Fact-checking Mark Meadows's misleading statements on mask efficacy in stopping the spread of coronavirus
As the US continues to combat the coronavirus, wearing a mask has become a politicized issue. A day after Robert Redfield, director of the Centers for Disease Control and Prevention, suggested masks might be even more important than a vaccine in the fight against the virus, White House chief of staff Mark Meadows argued that masks don't actually make a difference in stopping the spread of the virus.Posted — Updated
"I will gladly wear my mask each and every day if that's what makes the difference -- and it doesn't --and I think that even a Dr. Redfield, Dr. Fauci or anybody else would suggest that it is a mitigating effort, but it is not something that is designed to, to actually make sure that we don't have the coronavirus spread," Meadows told reporters.
As scientists have learned more about how easily this new coronavirus can spread in public just by talking or breathing, top US public health officials, including Redfield, have advocated for the use of masks in public setting.
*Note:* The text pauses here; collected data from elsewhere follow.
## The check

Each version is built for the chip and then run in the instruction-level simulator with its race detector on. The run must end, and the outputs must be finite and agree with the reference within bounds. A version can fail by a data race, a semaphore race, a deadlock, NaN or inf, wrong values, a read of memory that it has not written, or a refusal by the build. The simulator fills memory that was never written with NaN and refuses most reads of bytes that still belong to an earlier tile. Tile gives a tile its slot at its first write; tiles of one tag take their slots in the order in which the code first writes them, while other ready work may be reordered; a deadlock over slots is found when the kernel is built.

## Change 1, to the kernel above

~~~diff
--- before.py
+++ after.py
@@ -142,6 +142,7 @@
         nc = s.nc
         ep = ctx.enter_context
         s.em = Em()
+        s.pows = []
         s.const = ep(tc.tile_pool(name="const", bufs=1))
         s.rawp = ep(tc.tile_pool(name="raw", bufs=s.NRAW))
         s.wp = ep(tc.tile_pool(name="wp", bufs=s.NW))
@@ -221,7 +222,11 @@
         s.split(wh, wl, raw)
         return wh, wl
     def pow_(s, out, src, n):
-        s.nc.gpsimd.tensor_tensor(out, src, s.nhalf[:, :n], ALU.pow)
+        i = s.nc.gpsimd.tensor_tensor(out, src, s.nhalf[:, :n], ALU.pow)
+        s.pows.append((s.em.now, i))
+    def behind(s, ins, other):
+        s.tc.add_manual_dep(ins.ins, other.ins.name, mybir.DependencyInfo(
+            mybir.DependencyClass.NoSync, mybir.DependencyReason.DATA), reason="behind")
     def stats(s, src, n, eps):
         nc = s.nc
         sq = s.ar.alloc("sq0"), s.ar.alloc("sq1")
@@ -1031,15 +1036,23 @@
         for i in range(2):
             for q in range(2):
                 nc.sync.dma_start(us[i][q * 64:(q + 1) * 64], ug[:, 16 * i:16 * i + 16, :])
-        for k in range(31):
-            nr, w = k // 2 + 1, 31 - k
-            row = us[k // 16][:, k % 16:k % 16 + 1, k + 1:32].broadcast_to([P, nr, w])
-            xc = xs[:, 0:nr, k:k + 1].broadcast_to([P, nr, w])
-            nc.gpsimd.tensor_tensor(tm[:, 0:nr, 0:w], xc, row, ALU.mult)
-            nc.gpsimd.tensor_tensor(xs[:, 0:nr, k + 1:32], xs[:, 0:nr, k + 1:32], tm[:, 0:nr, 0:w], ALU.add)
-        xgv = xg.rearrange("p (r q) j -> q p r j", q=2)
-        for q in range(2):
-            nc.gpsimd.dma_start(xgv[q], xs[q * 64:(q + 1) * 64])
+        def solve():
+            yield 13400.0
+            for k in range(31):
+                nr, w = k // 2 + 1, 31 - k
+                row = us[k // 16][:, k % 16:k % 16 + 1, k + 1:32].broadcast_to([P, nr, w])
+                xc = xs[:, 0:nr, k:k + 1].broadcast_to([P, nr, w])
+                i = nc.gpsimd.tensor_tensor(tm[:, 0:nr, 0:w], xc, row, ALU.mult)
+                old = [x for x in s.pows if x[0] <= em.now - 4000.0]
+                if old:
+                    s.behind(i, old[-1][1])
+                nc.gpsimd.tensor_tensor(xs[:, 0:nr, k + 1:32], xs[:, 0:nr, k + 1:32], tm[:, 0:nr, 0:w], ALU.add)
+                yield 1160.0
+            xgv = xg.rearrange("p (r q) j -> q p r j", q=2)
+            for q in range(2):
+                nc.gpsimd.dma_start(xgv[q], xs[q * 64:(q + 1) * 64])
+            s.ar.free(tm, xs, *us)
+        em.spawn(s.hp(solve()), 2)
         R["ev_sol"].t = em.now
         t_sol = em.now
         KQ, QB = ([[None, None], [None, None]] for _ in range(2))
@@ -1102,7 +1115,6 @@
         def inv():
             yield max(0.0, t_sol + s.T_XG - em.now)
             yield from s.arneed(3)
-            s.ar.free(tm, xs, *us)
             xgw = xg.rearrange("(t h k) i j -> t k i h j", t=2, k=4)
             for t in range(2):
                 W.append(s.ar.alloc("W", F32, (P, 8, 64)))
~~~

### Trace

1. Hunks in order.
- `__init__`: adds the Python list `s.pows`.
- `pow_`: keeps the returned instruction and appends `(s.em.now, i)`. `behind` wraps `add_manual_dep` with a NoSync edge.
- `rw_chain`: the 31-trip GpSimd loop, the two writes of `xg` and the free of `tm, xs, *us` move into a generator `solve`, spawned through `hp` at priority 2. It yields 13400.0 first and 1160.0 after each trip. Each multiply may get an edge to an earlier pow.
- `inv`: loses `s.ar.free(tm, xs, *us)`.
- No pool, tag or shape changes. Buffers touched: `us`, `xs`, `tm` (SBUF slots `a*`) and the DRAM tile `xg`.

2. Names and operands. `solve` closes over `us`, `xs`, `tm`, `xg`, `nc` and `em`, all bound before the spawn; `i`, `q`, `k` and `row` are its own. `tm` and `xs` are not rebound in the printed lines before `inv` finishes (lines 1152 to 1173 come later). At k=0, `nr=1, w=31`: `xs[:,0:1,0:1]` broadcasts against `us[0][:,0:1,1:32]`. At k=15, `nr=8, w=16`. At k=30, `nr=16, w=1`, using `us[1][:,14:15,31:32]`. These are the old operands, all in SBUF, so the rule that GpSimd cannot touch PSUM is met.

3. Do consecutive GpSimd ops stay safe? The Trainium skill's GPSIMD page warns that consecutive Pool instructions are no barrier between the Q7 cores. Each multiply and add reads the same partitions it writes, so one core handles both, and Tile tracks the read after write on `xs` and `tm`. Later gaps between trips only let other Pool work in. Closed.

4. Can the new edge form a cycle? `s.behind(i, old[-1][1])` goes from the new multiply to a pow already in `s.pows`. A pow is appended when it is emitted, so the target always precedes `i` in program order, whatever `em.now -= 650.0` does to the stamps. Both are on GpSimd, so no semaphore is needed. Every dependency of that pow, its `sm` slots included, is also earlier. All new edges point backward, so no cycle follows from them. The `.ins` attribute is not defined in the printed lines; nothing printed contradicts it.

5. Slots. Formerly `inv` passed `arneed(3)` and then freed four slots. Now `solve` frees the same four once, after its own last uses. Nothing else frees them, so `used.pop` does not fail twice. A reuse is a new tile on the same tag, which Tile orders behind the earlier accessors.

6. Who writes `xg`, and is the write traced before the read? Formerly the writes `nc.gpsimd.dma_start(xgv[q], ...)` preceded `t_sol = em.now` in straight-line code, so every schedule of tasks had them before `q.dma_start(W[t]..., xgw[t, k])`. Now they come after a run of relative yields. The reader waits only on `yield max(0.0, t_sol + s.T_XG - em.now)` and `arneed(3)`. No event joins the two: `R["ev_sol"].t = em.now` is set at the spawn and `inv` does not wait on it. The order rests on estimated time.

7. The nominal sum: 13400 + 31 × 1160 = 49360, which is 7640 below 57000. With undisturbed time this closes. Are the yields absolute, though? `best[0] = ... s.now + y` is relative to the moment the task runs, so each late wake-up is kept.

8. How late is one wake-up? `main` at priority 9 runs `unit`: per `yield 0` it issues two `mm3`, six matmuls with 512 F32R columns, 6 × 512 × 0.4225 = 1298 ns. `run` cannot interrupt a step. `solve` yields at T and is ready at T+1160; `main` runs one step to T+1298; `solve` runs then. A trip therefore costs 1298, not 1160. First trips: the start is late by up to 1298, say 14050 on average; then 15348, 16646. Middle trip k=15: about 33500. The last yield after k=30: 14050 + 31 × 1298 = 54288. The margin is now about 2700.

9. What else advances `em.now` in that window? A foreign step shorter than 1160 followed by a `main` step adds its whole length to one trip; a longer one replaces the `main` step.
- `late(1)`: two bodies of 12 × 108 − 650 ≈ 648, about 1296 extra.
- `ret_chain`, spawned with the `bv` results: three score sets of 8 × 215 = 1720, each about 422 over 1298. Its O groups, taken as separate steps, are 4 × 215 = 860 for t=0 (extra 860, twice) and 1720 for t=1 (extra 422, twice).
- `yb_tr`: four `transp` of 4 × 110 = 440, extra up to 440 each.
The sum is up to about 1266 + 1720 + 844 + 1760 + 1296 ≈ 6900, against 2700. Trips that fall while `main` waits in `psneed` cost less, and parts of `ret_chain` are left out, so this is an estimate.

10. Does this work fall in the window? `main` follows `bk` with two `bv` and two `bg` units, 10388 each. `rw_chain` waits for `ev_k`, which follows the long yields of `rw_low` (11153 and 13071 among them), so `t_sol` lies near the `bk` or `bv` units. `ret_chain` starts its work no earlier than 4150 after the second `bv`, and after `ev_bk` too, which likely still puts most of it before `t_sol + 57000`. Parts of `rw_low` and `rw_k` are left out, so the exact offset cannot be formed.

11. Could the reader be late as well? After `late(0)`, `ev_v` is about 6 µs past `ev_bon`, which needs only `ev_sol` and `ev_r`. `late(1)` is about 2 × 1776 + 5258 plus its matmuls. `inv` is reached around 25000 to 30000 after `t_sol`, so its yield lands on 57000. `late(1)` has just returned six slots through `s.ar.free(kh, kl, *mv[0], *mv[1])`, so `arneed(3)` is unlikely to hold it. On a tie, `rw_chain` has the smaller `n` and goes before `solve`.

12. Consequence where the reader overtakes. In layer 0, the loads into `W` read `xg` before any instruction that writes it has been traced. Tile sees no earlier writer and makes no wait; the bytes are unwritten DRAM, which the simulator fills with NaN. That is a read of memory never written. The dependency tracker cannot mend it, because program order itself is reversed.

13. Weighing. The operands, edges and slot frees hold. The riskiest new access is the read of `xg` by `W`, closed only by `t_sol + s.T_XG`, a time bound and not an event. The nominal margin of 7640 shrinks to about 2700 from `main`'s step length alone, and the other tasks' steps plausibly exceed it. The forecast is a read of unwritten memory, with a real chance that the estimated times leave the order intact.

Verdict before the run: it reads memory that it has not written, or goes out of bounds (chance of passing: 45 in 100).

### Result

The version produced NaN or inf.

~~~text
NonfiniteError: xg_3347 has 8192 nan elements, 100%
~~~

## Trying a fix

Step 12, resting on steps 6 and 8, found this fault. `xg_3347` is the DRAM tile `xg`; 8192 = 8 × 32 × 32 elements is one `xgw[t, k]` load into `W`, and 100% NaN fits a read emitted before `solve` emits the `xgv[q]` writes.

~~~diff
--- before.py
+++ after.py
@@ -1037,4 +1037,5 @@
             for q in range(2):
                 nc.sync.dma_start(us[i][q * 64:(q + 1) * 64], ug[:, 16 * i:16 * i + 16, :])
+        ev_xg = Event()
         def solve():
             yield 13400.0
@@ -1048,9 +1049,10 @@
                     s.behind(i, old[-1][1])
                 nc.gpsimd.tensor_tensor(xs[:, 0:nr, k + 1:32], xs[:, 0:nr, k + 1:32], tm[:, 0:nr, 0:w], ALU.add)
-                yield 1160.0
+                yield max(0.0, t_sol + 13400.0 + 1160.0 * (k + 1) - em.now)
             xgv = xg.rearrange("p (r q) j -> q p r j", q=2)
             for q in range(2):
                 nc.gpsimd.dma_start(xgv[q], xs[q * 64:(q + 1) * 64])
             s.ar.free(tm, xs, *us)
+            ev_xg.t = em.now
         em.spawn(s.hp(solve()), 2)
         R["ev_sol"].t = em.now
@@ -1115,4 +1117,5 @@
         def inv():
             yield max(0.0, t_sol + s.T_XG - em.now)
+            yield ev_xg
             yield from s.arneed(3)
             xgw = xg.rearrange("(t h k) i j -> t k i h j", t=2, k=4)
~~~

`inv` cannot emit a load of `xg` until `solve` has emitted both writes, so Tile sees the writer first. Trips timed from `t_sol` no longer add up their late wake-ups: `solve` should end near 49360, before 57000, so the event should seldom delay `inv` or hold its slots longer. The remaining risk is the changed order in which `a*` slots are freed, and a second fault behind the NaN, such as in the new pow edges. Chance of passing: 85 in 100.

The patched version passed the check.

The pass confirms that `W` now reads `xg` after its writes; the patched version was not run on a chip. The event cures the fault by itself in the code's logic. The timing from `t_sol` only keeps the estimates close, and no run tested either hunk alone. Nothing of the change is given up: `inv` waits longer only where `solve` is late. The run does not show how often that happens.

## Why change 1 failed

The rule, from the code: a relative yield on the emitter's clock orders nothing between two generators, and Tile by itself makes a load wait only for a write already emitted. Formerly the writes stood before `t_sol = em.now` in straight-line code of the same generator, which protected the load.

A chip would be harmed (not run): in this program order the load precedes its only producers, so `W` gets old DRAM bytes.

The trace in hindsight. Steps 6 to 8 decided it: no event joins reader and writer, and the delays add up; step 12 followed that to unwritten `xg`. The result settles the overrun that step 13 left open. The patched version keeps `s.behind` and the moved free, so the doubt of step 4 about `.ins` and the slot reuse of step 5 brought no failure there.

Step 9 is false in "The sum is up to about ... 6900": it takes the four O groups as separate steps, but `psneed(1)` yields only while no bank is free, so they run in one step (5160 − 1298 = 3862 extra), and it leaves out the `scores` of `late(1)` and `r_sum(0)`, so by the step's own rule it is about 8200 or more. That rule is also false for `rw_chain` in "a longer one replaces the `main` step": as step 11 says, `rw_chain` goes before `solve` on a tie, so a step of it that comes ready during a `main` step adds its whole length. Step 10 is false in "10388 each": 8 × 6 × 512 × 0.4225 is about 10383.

And studies and research have backed up those stances.
Per the latest estimates from the University of Washington's Institute for Health Metrics and Evaluation (IHME), universal mask usage would save 135,000 lives by January 1.
On July 14, Redfield said, "If we all wore face coverings for the next four, six, eight, 12 weeks, across the nation, this virus transmission would stop."
Among non-healthcare workers, a study published in the July-August edition of the journal Travel Medicine and Infectious Disease found that wearing masks reduced "the risk of virus infection by 56% in non-household settings."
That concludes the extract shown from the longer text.